Who could be against defining a nation’s success by its level of happiness? Much more feel-good than grubby old GDP, especially in times when there’s less of the P to go around. This is what President Sarkozy of France is now urging, after taking delivery of a report by two Nobel Prize-winning economists, Joseph Stiglitz and Amartya Sen.
But the auguries are not good. The country that famously already runs on these lines, Bhutan, is far from happy. In fact, as this report in the Independent shows, it has recently been suffering a spate of suicides.
The more obvious objection, however, is just how woolly Gross National Happiness is as a measure. Who decides what counts as happiness, and what happens when one person’s pleasure causes another’s pain? This applies in numerous ways to religion. Just the other night I was watching Sepet, a film by the much-missed Malaysian film director Yasmin Ahmad, in which Orked, the Malay female lead, meets her Chinese boyfriend in a cafe. As she passes the chef chopping up crispy pork, poor Orked looks as if she’s been stung by a wasp. She’s a Muslim, he’s Taoist. An essential pleasure for him is anathema to her. More generally, any kind of felicific calculus, as Jeremy Bentham titled his formula for quantifying pain and pleasure, is going to have problems recognising the value of actions and experiences relating to religion or, for that matter, attacks on religion.

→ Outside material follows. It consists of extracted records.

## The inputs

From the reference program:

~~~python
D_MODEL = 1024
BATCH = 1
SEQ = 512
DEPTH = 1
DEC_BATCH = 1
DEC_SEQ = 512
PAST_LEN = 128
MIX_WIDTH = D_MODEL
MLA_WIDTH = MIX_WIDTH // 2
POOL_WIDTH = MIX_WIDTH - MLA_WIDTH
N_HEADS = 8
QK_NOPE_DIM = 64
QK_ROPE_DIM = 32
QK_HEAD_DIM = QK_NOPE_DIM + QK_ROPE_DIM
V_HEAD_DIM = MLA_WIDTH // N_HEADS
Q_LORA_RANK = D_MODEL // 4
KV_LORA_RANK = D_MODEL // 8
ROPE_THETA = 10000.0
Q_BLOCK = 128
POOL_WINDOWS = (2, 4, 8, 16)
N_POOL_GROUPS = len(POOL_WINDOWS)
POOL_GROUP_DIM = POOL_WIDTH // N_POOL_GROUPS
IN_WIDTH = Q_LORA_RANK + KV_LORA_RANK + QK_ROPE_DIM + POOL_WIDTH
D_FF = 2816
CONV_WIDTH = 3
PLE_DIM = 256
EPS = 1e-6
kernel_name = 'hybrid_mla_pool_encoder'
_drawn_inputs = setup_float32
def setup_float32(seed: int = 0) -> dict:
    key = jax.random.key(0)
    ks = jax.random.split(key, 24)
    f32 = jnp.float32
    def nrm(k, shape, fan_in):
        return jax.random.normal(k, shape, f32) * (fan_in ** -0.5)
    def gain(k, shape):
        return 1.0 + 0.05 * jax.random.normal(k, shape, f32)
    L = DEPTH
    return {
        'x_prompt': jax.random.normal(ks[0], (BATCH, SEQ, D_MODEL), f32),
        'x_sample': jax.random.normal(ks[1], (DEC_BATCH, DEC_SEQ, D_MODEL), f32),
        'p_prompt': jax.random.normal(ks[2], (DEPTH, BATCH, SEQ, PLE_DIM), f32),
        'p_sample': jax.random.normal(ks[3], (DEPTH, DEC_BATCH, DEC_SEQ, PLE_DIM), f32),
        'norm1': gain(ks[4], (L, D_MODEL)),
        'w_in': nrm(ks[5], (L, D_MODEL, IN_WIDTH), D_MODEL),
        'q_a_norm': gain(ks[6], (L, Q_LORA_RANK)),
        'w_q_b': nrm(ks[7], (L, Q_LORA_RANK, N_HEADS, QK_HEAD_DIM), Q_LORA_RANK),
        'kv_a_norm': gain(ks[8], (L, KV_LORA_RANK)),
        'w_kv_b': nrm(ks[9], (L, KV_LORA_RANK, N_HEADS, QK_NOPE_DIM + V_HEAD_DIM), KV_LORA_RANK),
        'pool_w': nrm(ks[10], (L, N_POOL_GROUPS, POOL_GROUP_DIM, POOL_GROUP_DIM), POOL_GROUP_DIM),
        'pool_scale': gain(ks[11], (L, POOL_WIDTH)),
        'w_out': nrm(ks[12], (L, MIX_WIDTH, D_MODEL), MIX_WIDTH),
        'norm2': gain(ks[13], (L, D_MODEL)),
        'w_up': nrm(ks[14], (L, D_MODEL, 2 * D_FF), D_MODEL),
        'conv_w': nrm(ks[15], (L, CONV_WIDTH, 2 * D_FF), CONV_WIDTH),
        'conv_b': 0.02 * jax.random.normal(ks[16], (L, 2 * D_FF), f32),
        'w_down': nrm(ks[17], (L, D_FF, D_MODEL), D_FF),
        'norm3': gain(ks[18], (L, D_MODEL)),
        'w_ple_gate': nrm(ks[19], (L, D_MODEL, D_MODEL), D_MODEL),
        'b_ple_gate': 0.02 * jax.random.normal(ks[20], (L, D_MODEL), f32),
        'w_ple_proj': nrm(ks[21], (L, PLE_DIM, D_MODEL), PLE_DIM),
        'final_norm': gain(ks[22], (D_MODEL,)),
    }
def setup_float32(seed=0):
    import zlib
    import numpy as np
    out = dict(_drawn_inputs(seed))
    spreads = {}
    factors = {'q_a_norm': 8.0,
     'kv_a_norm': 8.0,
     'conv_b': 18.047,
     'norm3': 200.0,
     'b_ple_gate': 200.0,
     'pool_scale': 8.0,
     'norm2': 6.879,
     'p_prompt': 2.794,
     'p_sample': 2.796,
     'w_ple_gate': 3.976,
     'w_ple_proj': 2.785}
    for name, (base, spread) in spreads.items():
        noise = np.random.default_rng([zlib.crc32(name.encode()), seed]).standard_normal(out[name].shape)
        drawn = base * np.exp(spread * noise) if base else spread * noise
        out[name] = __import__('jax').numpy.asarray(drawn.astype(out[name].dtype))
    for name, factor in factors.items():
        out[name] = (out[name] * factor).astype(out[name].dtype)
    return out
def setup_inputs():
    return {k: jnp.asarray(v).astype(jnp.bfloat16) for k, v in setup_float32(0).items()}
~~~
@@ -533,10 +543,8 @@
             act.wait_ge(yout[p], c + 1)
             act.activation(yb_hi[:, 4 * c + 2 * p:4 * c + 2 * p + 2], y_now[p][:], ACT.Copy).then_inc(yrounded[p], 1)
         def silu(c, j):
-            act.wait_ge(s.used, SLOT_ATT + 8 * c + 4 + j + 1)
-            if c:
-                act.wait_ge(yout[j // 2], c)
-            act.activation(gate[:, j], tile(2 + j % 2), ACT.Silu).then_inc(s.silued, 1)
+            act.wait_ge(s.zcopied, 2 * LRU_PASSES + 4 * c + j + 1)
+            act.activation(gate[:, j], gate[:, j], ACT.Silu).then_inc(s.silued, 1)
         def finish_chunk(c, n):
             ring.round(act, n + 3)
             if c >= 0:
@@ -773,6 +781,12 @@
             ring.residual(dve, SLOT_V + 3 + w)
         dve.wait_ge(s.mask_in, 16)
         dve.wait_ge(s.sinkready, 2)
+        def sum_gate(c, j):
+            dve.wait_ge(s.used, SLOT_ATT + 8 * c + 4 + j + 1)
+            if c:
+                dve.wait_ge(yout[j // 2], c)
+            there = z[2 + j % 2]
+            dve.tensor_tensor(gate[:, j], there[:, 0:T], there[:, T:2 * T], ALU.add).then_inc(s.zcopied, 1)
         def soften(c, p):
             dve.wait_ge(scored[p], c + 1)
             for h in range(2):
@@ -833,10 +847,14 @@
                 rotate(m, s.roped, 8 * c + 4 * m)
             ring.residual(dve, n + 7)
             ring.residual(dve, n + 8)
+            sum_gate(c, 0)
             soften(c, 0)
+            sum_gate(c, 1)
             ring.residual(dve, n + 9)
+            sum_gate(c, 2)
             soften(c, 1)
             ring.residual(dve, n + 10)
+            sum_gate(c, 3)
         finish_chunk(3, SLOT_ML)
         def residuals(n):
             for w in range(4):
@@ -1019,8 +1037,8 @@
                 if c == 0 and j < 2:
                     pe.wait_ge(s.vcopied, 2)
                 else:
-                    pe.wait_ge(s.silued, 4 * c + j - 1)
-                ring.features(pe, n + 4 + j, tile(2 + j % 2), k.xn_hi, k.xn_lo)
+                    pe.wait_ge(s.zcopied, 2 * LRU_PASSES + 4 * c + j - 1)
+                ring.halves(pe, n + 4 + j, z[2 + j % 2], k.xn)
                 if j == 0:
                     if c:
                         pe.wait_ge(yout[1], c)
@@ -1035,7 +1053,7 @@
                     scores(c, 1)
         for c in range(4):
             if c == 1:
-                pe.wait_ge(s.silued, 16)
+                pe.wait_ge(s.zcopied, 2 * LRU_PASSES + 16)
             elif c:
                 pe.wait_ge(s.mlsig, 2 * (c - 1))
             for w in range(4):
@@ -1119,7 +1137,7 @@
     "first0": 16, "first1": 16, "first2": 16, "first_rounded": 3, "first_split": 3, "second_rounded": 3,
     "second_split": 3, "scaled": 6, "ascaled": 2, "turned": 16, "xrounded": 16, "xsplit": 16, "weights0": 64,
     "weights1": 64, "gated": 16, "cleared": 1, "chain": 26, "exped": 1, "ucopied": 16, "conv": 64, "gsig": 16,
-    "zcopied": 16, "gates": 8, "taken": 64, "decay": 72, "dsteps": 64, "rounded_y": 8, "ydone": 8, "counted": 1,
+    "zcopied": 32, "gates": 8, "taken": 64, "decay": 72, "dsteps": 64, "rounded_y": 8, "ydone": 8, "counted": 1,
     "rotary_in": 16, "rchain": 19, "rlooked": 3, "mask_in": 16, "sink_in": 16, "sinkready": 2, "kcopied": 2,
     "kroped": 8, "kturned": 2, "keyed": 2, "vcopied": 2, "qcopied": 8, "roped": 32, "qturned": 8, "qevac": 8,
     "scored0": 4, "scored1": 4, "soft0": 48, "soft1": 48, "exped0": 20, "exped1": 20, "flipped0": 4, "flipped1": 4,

Much as utilitarianism appeals, I’ve found it difficult to take these attempts to weave it into governmental programmes seriously since going to a talk that our own “happiness tsar”, Richard Layard, gave at the Palace of Westminster. When I raised the question of how elitism and higher pleasures fitted in with his theories, he gave me a very cold look. Enough said. Any attempt to enliven the “dismal science”, as Carlyle called economics, is to be welcomed. But discussions of happiness all too often start off vague and swiftly head towards vacuity.
Let’s see how much we hear about Sarkozy’s grand new plan a few months down the line.